M. de Mérode. - Lorsque des propriétaires louent leurs chasses, ils peuvent poser à l'exercice de ce droit certaines conditions ; si l'on ne s'y conforme pas, l'année suivante ils cessent de louer leurs chasses. Dans les forêts de l'Etat, si vous obliges le gouvernement à louer la chasse...
Plusieurs membres. - On ne l'y oblige pas.
M. de Mérode. - Alors la chasse ne sera point exercée, ou bien, s'il y a une adjudication, le gouvernement se trouvera dans le cas d'adjuger le droit de chasse à un individu qui ne se sera rendu adjudicataire que pour détruire le gibier.
L'objet n'est pas tellement urgent qu'il faille prendre immédiatement une décision.

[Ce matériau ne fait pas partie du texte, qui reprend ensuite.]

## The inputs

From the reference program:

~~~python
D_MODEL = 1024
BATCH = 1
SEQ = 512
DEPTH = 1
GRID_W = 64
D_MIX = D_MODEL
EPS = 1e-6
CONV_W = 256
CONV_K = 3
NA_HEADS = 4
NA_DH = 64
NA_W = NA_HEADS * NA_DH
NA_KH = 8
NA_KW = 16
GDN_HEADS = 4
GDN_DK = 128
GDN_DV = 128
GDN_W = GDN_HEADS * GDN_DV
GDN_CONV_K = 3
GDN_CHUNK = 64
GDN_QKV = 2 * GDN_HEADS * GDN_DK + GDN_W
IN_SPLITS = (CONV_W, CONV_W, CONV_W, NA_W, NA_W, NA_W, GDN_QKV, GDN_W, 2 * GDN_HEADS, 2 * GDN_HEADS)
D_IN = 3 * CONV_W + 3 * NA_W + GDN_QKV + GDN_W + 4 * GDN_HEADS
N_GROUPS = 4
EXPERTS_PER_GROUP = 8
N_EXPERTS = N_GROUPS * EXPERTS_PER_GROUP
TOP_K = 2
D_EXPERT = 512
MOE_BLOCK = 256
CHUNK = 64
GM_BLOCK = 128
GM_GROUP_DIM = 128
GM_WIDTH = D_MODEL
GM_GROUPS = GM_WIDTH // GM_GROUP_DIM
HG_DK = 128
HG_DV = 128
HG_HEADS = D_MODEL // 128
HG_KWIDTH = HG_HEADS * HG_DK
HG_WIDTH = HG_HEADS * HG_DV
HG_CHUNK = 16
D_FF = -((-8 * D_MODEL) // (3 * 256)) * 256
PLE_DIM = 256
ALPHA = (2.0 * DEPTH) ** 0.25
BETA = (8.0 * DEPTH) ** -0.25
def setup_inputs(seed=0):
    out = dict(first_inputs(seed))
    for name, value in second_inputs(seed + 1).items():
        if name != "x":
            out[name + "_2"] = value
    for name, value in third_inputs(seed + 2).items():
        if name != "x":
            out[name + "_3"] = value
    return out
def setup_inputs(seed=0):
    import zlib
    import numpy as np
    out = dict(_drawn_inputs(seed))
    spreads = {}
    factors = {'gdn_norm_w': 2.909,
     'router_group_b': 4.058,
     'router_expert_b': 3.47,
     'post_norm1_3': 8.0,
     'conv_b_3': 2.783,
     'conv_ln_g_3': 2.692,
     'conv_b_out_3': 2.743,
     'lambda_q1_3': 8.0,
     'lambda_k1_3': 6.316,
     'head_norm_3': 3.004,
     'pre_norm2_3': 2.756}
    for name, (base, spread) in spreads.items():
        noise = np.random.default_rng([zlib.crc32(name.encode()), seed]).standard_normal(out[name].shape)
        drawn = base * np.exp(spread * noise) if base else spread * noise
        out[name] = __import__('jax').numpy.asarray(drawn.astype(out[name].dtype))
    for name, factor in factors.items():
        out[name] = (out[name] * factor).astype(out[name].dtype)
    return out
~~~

M. Verhaegen. - L'amendement, tel qu'il est maintenant formulé par mon honorable ami, se réduit à ceci que le gouvernement ne pourra plus accorder à titre gratuit la permission de chasser dans les forêts nationales. Et n'est-il pas raisonnable que si le droit de chasse peut être exercé sans inconvénient, la permission de chasser ne soit pas accordée gratuitement ?
La seule objection que l'on ait fait valoir tantôt, c'est que la chasse pourrait présenter quelques inconvénients dans certaines circonstances. L'amendement, tel qu'il est maintenant formulé par mon honorable ami, écarte cette objection ; le gouvernement ne louera pas la chasse, s'il croit qu'il y a des inconvénients dans cette location.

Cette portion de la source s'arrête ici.